Хотя я уже решился, было все же как-то жутковато обращаться в такое агентство, к такому человеку. Промаялся одни день, второй. На третий, однако, заставил себя взять телефонную трубку:

— Попытка — не пытка…

Набрал номер, который мне дал Круглов. Услышав девичий голос:

— «Лидер Интернешнл»…

Выпалил:

— Мне нужен Протасов. По поводу работы…

— Минуту…

Меня переключили. Боясь, что оборвут в самом начале, я снова застрочил как из пулемета:

— Здравствуйте, вам звонит выпускник факультета философии МГУ. Знаю, что вам нужны новые энергичные сотрудники. Я как раз такой: готов много работать и мало получать…

— Хм, — послышалось с другой стороны трубки, — Кто тебе сказал, что нам нужны новые энергичные?

— Ну, — замялся я и подумал: «Все, привет тебе, Мамонтов».

Однако услышал другое:

— Много работать и мало получать, говоришь. Ладно, запишись на прием у Нонки…

— У кого?

— У секретаря…

Я записался. Все оставшиеся до встречи сутки волнение не отпускало меня. Сердце билось часто и сильно. Так же, как в тот день, когда я ехал в Москву поступать в университет. Получится — не получится? Да или нет? Да или нет?

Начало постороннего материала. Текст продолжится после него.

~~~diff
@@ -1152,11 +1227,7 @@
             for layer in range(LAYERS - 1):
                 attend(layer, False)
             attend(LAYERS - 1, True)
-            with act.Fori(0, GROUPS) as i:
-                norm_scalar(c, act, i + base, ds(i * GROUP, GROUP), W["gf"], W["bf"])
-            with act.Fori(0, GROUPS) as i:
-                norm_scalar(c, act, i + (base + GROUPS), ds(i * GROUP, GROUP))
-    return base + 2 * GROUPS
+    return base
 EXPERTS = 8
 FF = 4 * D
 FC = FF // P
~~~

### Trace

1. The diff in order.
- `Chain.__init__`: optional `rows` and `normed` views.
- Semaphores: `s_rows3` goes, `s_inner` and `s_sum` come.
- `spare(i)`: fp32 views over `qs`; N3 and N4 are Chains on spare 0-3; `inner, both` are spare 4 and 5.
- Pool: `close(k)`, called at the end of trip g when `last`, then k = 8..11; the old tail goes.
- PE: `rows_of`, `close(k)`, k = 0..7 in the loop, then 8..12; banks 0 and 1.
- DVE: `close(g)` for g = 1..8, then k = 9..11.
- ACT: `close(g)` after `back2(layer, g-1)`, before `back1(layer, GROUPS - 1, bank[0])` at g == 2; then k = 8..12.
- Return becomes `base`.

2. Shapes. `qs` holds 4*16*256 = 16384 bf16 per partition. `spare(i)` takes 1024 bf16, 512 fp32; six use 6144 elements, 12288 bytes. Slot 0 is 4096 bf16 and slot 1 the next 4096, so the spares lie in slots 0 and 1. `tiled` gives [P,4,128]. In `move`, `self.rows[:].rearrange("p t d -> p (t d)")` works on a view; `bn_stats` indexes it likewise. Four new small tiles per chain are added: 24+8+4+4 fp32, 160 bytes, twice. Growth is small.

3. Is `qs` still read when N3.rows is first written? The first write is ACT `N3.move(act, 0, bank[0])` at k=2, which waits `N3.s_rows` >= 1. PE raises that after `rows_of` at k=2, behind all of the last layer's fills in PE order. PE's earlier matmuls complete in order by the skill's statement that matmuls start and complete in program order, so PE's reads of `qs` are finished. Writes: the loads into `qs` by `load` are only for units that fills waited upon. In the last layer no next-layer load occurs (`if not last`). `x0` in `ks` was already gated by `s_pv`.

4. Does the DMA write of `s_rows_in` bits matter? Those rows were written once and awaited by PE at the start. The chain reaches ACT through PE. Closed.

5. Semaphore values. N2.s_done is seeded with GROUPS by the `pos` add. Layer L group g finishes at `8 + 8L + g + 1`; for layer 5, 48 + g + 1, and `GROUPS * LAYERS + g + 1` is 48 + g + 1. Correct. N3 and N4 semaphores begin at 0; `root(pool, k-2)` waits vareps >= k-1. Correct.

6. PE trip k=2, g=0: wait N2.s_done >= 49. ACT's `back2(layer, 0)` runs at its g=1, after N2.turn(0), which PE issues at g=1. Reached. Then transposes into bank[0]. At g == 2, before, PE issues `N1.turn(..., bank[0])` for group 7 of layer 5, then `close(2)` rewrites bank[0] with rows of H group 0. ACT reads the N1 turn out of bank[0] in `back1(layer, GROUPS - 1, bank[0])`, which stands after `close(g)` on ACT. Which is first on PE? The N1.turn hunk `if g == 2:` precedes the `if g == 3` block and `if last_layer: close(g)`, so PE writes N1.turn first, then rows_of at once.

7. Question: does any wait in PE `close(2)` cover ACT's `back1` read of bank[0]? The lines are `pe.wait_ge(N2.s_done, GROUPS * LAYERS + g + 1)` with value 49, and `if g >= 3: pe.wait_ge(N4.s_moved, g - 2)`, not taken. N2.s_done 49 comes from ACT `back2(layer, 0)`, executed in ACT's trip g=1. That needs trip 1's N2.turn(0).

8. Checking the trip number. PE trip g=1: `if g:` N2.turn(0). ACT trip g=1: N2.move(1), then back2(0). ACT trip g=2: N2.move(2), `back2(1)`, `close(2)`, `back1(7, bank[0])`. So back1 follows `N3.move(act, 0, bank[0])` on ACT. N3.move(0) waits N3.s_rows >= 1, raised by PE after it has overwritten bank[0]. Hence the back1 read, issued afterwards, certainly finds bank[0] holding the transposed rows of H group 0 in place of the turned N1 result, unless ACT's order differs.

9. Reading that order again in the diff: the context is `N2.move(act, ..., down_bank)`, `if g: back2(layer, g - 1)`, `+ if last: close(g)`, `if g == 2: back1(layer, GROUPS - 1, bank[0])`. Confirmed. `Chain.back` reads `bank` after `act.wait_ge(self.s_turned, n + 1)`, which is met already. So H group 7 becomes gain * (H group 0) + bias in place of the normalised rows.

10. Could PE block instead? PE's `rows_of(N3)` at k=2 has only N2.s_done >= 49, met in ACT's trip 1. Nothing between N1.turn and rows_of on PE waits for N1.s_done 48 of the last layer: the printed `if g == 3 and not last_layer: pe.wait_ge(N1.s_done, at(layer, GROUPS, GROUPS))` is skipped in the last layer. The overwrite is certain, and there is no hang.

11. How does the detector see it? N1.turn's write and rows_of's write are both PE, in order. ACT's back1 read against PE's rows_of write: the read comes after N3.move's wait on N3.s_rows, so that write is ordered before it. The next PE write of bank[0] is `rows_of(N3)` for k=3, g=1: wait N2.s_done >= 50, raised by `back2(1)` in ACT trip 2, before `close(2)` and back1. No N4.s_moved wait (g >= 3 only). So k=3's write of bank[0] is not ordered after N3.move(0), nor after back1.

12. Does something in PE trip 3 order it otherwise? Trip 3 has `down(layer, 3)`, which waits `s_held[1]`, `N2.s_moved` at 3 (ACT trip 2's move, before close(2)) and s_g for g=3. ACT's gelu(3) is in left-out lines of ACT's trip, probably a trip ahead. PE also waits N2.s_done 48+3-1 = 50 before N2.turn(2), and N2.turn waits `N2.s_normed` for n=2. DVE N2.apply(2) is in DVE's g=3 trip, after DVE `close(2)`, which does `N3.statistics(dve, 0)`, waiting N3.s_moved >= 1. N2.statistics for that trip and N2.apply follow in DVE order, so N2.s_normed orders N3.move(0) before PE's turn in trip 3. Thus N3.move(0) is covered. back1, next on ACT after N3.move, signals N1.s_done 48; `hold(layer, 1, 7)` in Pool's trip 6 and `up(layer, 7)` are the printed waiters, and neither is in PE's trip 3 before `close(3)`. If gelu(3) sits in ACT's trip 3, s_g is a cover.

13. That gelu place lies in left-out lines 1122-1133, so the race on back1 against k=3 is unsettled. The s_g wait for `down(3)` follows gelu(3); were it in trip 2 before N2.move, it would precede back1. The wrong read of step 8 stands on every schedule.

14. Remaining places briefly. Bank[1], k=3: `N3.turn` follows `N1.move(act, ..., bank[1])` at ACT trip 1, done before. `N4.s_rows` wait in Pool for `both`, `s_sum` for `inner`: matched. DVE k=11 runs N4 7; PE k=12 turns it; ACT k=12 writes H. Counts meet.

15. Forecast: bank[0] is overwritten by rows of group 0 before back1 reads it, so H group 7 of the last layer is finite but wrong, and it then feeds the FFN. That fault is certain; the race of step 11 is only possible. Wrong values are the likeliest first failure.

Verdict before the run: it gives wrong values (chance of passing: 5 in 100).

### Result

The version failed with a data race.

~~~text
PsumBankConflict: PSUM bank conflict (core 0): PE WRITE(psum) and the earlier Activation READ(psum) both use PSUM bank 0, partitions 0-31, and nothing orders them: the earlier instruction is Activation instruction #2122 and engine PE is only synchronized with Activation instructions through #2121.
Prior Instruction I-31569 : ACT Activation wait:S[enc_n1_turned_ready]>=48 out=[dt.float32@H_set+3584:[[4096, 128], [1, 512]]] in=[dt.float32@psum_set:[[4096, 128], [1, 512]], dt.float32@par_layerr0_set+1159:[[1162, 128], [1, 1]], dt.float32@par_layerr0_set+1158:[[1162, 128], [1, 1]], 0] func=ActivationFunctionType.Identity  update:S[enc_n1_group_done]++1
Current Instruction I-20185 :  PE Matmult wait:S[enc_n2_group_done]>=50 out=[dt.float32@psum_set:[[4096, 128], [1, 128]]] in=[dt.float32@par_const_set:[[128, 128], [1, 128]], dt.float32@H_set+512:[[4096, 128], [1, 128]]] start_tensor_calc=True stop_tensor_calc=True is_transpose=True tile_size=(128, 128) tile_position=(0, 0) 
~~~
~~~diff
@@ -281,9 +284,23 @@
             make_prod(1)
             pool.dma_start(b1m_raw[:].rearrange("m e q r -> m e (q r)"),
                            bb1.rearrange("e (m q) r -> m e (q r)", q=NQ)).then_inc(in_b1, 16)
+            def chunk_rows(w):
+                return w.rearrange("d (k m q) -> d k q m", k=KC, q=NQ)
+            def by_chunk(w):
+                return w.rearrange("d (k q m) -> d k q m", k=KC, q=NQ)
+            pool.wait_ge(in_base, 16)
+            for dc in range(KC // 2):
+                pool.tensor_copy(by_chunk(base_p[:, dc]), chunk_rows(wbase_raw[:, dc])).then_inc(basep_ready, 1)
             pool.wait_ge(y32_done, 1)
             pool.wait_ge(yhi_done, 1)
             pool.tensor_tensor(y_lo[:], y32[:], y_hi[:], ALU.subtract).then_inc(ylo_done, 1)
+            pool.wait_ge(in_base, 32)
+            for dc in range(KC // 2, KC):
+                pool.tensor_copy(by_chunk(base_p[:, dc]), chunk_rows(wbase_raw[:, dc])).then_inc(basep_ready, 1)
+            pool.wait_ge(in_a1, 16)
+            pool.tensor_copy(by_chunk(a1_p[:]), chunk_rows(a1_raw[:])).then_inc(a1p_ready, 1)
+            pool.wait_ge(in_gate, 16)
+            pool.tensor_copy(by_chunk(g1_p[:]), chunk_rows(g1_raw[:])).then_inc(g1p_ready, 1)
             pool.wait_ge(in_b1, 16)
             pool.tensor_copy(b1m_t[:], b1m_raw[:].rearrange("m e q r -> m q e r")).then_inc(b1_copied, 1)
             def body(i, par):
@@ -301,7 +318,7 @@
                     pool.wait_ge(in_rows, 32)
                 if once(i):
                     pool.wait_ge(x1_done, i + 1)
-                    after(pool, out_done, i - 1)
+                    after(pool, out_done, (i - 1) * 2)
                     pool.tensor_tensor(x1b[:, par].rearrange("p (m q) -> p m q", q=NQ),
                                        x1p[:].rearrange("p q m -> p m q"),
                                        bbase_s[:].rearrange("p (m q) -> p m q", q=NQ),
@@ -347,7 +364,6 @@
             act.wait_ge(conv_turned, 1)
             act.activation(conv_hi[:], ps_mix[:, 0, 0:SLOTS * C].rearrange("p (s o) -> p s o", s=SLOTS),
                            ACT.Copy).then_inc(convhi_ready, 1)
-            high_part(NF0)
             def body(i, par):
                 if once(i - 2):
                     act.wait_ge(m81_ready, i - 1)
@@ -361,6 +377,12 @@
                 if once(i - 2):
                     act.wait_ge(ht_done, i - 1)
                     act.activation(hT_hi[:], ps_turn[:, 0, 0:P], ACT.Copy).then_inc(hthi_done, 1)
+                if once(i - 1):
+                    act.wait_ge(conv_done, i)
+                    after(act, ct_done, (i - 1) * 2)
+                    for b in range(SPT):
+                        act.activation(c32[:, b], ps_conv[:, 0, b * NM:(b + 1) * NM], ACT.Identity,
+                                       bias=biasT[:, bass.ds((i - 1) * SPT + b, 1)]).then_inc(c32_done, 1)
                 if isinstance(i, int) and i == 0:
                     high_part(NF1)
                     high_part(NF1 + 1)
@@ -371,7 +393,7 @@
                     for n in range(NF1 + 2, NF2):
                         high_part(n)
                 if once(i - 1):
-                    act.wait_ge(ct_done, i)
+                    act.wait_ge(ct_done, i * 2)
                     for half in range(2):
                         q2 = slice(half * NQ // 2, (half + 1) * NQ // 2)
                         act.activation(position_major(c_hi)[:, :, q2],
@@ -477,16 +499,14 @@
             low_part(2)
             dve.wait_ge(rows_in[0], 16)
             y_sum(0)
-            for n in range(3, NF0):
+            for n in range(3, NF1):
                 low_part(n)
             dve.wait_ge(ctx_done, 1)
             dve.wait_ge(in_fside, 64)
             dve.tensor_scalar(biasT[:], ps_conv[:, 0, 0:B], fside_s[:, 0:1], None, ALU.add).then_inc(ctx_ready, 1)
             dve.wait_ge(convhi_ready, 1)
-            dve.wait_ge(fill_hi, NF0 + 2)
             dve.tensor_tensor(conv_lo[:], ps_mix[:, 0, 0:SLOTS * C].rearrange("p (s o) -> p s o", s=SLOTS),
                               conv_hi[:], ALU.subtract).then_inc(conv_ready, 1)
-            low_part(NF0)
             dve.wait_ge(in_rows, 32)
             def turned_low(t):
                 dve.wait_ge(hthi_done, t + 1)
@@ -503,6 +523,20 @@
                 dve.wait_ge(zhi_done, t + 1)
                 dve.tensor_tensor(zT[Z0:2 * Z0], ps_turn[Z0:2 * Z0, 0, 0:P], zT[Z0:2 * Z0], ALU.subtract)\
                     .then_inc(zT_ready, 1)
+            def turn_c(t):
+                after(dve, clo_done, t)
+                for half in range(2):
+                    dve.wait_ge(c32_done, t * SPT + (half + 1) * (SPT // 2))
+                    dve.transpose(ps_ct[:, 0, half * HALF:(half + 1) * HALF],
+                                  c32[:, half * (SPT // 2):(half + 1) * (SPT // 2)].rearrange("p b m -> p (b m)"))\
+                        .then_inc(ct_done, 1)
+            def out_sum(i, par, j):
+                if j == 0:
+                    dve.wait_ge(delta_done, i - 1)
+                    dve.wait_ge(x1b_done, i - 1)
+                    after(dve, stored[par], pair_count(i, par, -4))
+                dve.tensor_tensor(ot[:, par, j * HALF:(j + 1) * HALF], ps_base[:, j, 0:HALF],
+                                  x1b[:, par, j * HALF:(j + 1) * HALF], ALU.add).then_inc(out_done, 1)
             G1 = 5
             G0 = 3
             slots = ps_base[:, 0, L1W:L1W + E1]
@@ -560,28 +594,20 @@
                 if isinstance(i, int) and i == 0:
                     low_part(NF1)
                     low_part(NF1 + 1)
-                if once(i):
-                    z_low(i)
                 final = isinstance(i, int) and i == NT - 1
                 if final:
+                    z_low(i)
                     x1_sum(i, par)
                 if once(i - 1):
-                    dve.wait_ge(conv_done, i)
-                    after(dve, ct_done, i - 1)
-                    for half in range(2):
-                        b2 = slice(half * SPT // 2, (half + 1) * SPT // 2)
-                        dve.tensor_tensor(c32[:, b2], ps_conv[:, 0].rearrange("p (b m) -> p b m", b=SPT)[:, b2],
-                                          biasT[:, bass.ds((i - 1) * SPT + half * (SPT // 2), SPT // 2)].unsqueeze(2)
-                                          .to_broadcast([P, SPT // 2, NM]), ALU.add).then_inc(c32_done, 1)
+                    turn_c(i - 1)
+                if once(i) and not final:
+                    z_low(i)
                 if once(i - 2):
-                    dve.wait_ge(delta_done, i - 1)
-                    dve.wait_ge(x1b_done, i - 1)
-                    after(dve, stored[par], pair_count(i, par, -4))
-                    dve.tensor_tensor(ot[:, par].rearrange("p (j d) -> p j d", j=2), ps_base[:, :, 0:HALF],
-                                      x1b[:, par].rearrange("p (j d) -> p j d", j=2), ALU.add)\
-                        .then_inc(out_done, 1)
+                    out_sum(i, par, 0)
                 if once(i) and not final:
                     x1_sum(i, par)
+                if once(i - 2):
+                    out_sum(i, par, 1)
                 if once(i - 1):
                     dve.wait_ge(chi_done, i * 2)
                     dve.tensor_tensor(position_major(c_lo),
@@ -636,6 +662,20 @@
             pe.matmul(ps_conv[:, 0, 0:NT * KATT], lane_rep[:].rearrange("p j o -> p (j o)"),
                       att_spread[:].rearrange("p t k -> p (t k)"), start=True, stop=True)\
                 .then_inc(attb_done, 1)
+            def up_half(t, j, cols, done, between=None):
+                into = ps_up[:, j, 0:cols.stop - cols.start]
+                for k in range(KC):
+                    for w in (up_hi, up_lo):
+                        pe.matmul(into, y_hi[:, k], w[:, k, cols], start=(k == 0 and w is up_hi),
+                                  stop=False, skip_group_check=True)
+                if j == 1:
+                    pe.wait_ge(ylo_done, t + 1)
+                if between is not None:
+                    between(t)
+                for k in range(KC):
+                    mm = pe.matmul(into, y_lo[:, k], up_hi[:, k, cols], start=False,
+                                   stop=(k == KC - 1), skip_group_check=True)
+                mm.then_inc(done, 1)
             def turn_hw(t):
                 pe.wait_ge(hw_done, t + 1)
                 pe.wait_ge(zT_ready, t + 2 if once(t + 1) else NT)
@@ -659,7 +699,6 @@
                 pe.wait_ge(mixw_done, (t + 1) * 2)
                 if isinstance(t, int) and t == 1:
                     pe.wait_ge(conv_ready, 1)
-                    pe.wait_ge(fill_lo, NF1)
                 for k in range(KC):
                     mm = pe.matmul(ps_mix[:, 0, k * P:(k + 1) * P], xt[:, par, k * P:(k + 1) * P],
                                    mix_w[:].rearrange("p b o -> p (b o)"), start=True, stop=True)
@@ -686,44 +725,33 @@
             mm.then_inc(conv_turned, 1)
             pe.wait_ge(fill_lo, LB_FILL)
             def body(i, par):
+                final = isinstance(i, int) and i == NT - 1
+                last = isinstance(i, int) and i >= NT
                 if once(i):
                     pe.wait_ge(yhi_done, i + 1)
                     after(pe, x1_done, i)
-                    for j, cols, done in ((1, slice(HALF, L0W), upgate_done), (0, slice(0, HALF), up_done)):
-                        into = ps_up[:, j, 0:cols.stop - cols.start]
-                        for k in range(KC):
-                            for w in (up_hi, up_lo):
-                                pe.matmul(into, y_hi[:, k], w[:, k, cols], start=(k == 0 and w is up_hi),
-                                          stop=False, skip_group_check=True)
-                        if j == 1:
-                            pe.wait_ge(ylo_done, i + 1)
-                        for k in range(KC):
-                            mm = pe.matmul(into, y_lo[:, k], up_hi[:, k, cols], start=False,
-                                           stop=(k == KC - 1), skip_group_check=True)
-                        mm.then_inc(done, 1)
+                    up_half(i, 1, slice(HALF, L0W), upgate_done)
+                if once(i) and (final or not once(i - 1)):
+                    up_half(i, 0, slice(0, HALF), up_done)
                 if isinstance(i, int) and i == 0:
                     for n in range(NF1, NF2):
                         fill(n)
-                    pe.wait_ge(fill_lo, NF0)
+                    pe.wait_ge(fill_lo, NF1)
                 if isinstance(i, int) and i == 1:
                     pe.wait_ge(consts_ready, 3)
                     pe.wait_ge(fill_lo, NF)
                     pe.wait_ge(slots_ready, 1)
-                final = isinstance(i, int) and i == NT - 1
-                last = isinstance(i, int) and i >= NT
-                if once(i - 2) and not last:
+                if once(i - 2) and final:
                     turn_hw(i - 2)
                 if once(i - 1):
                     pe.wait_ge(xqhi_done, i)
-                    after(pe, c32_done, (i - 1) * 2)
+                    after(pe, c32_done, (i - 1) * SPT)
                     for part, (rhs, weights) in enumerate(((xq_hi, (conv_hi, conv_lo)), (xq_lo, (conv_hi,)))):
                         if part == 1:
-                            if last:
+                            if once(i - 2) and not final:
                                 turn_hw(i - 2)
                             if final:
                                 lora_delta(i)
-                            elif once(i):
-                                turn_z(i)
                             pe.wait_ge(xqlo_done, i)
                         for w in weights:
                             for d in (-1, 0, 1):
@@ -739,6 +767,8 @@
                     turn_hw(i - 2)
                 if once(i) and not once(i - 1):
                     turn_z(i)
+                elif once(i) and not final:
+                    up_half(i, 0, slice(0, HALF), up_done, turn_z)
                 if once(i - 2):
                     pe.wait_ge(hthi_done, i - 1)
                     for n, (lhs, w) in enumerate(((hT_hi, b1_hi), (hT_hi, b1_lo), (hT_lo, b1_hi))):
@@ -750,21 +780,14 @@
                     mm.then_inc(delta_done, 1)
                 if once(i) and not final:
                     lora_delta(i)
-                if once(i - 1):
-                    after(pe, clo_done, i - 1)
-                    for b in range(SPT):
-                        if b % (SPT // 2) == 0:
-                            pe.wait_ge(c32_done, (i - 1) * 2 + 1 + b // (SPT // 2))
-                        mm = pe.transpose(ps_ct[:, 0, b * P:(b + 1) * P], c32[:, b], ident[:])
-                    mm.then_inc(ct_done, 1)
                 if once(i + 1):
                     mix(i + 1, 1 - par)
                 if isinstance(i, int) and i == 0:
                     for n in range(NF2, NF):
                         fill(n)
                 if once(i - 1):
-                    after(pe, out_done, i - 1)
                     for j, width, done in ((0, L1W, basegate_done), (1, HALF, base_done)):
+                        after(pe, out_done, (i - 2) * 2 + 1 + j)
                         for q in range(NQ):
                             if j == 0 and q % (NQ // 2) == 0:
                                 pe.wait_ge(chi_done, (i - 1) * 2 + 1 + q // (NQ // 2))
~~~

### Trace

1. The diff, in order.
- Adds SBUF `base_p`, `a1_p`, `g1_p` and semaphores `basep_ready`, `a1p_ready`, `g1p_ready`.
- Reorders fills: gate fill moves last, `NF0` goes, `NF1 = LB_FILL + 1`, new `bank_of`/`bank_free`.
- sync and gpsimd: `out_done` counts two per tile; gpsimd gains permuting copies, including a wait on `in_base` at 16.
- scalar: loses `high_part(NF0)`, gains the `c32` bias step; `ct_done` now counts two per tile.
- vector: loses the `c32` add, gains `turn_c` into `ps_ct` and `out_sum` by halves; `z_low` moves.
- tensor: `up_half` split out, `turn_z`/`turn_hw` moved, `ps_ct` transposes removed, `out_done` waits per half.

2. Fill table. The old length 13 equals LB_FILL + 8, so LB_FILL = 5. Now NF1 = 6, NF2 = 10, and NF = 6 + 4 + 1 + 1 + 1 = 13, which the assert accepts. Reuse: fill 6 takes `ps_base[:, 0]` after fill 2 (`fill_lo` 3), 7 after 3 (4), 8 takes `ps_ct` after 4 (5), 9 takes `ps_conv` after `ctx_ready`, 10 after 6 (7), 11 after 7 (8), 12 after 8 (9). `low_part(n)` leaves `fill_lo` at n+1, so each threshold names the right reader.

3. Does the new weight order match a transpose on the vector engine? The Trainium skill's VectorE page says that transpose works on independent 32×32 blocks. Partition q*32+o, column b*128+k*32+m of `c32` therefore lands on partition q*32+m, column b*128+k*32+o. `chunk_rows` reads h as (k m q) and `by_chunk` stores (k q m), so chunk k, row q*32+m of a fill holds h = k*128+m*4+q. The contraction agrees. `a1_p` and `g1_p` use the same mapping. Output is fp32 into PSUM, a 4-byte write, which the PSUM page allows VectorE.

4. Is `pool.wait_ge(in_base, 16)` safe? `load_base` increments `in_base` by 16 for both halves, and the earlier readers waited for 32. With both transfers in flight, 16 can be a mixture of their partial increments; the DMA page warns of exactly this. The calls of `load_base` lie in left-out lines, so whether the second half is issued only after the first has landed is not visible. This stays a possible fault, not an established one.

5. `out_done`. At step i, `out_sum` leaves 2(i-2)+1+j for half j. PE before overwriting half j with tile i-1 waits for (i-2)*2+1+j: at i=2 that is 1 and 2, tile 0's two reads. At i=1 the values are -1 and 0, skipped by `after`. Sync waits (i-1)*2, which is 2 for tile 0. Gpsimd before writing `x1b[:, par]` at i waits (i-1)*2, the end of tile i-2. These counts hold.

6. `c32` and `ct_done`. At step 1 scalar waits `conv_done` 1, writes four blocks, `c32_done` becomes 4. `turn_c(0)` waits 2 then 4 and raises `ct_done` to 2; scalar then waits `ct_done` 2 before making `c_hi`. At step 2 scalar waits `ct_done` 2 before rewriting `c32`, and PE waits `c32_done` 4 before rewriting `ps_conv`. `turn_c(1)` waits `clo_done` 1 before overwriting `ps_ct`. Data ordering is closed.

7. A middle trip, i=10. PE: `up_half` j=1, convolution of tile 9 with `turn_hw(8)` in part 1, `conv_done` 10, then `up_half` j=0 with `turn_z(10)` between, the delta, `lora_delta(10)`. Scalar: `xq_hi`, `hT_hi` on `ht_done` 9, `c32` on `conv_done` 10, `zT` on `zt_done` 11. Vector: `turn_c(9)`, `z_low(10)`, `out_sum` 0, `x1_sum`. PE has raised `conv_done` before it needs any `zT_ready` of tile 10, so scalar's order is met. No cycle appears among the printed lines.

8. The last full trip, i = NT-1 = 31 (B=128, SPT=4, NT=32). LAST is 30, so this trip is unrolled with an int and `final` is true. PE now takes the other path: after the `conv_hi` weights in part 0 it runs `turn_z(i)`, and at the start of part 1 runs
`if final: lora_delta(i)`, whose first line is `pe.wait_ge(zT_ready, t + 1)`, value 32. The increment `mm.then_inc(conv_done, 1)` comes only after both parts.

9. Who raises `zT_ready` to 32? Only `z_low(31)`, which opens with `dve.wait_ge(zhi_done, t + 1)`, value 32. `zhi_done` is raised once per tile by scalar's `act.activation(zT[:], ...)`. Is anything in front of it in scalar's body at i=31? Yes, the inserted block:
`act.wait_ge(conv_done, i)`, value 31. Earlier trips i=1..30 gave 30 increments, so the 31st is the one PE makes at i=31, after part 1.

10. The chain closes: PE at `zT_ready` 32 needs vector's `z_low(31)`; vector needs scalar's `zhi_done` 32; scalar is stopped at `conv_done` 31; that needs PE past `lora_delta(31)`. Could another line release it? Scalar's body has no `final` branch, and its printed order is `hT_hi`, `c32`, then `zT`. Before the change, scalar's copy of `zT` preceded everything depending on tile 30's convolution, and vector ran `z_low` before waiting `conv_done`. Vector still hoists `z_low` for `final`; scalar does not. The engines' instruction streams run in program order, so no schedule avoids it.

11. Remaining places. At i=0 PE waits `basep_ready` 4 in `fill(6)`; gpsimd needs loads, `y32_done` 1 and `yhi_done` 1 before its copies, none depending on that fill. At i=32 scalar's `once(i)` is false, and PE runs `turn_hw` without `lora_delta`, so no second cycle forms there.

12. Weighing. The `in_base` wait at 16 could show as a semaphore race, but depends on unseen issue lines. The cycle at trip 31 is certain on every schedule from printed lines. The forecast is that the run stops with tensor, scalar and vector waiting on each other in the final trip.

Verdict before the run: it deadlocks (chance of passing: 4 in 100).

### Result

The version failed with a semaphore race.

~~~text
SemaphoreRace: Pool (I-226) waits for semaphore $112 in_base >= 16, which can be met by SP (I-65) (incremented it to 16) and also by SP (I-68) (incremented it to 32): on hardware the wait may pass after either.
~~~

Протасов принял меня почти точно в назначенное секретарем время. Выслушал мой лепет про любую работу. Заметил:

— Образование у тебя хорошее, ничего не скажешь. И желание работать, похоже, действительно есть. А вот то, что опыта нет совсем… — тут он задумался, — Ладно, могу взять тебя на испытательный срок референтом. Будешь возиться с бумажками, бланками, отчетами. За пивом пошлю — побежишь за пивом. Плохо будешь бегать — расстанемся. Хорошо — возьму на постоянную работу. Опять же референтом… На это место знаешь, сколько желающих! Но мне не нужны те, кто будет штаны протирать или дурака валять. Мне трудяги требуются. Такие, чтоб без палки работали, чтоб каждое мое слово на лету схватывали и землю рыли…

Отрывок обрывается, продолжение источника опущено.